Wal-Mart plans to hold several neighborhood meetings this fall to obtain feedback and input that can then be implemented into the ultimate application, she said.

The plan for the 150,000 to 180,000 square-foot Supercenter will not only be shaped by the neighbors’ request and comments but also by the city’s guiding principles for the site, which were approved by the council last winter.

During the one-year development moratorium, city staff extensively researched the Four Seasons Mall site to determine market demand, potential future uses for the site and a framework the council can use when reviewing and evaluating future development proposals.

That framework is essentially the guiding principles – a set of standards that focus on land use and urban design, architecture, transportation and connectivity and storm water treatment techniques.

Larson said she is absolutely certain that Wal-Mart will “not have any problem meeting the guidelines and design standards.”

The land currently occupied by the 34-year-old Four Seasons Mall at the corner of Highway 169 and Rockford Road is a great location, Larson added.

The $10.6 million Wal-Mart shelled out to purchase the land will bring commerce and redevelopment to an area that has been lacking it for years, she said.

Currently, the only business remaining in the 117,000 square-foot mall is Kaplan Professional Schools.

In response to the statement that some city staff does not think the site is conducive for a big box retailer, Larson said that Wal-Mart has completed extensive research and she would beg to differ.

“Why would Wal-Mart purchase the property if we didn’t think it would be successful?” she questioned.

According to the market study conducted at the request of the city, the projected market demand for the site could only accommodate 85,000 square- feet of retail space, significantly smaller than the Wal-Mart that is envisioned for the site.

The Community Development Director for Plymouth Steve Juetten said city staff agrees with the findings of the market study.

“[City staff] are currently of the opinion that the Four Seasons Mall site and surrounding roadways could not accommodate a big box retailer of that size,” he said.

According to the city’s 2030 comprehensive plan, the site is a good candidate for mixed use to include commercial, retail, office and potentially senior housing.

Because the site is zoned neighborhood commercial, “rationale would need to be presented by [Wal-Mart] that would support a rezoning,” he said.

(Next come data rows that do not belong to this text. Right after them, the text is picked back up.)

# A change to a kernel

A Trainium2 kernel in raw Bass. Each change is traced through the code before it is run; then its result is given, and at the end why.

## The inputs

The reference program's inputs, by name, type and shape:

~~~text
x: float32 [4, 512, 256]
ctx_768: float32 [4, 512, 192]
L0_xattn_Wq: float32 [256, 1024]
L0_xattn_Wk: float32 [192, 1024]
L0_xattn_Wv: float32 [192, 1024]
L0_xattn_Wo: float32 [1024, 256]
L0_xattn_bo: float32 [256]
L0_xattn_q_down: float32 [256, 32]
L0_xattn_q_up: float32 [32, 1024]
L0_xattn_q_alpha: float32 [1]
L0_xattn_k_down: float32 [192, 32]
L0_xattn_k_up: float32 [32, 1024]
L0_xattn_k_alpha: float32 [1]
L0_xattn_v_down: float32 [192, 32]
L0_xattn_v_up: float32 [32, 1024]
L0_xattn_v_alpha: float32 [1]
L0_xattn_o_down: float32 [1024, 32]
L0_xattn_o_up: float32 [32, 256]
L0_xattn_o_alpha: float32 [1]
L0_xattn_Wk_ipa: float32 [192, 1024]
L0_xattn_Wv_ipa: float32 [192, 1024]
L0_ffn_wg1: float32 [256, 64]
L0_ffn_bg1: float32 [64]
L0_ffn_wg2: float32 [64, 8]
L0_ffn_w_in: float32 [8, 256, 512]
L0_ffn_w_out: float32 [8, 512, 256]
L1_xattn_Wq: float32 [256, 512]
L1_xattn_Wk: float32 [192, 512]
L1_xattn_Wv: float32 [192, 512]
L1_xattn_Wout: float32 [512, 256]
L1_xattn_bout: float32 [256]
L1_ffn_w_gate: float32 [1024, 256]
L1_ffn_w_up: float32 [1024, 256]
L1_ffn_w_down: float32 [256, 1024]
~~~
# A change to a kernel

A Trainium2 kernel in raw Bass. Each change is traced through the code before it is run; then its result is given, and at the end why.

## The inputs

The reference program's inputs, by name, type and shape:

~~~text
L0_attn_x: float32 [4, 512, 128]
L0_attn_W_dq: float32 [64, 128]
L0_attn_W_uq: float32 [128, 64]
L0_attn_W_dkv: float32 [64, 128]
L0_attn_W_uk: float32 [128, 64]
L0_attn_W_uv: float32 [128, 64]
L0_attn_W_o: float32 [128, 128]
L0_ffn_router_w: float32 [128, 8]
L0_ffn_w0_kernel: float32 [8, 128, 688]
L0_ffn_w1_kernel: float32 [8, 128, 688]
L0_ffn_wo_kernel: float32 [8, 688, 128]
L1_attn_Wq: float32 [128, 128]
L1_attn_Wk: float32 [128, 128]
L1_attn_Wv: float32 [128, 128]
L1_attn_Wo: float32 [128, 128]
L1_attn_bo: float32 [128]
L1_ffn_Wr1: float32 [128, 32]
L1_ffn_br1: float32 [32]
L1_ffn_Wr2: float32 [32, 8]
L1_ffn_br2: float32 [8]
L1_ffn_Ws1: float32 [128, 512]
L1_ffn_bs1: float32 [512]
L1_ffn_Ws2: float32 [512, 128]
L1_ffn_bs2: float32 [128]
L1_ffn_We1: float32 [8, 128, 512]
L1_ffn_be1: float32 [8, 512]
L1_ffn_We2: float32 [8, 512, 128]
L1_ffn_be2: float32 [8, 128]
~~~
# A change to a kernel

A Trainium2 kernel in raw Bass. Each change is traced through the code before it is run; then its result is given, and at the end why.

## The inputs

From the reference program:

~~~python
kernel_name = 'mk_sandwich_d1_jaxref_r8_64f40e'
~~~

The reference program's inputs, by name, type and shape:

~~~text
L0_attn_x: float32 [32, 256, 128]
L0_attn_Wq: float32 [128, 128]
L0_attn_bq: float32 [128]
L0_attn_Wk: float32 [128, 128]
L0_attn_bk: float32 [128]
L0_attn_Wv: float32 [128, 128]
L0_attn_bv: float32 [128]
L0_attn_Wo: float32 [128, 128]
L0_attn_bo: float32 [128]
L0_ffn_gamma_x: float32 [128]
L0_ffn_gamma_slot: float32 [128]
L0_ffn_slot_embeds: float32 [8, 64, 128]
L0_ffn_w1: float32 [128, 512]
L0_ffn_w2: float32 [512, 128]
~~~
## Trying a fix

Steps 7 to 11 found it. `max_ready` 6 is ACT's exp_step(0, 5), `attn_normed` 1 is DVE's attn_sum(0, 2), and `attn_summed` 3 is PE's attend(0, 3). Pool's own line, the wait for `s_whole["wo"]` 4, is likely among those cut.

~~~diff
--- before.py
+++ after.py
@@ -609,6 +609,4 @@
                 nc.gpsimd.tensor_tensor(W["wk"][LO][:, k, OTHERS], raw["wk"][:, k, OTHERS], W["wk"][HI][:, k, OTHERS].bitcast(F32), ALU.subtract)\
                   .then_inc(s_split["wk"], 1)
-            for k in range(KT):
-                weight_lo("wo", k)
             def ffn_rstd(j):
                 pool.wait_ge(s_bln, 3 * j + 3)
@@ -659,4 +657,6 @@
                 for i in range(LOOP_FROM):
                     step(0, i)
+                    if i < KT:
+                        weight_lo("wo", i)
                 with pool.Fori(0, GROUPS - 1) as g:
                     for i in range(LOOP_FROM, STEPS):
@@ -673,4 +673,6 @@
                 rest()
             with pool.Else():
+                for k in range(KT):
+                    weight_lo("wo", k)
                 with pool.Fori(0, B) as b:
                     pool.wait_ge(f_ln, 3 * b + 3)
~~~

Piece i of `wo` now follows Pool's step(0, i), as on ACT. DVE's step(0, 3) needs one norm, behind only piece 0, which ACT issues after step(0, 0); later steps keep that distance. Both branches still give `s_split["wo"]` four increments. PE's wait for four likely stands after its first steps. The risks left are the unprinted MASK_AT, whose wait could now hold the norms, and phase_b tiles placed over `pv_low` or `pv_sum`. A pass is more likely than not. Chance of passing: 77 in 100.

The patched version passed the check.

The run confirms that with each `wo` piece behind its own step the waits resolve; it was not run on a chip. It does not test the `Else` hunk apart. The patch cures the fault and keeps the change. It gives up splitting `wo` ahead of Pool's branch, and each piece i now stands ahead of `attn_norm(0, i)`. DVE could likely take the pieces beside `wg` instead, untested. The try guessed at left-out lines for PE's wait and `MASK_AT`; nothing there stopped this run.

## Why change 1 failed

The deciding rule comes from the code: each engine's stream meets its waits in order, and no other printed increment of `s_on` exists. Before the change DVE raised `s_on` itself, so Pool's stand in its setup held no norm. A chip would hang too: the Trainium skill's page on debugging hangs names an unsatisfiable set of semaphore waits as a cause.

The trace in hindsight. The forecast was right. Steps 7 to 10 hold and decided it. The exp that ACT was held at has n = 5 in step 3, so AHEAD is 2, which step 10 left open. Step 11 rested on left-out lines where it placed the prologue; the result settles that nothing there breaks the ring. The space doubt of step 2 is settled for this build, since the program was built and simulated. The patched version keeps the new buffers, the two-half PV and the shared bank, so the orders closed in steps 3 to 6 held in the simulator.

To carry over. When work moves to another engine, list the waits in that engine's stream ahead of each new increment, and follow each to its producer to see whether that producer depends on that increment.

And there is “no guarantee that it would be rezoned.”

The date for the first neighborhood meeting isn’t set.

“Wal-Mart looks forward to working with city staff, the community and elected officials,” said Nelson.

Meanwhile Wal-Mart has announced it will be hiring approximately 300 associates to work at a new store slated to open late this summer in Brooklyn Center. To facilitate applications, the retailer has opened a temporary hiring center at 1200 Shingle Creek Crossing in Brooklyn Center, located at Highway 100 and Bass Lake Road.

The majority of new associates will begin work this month to help prepare the store for its grand opening later this summer.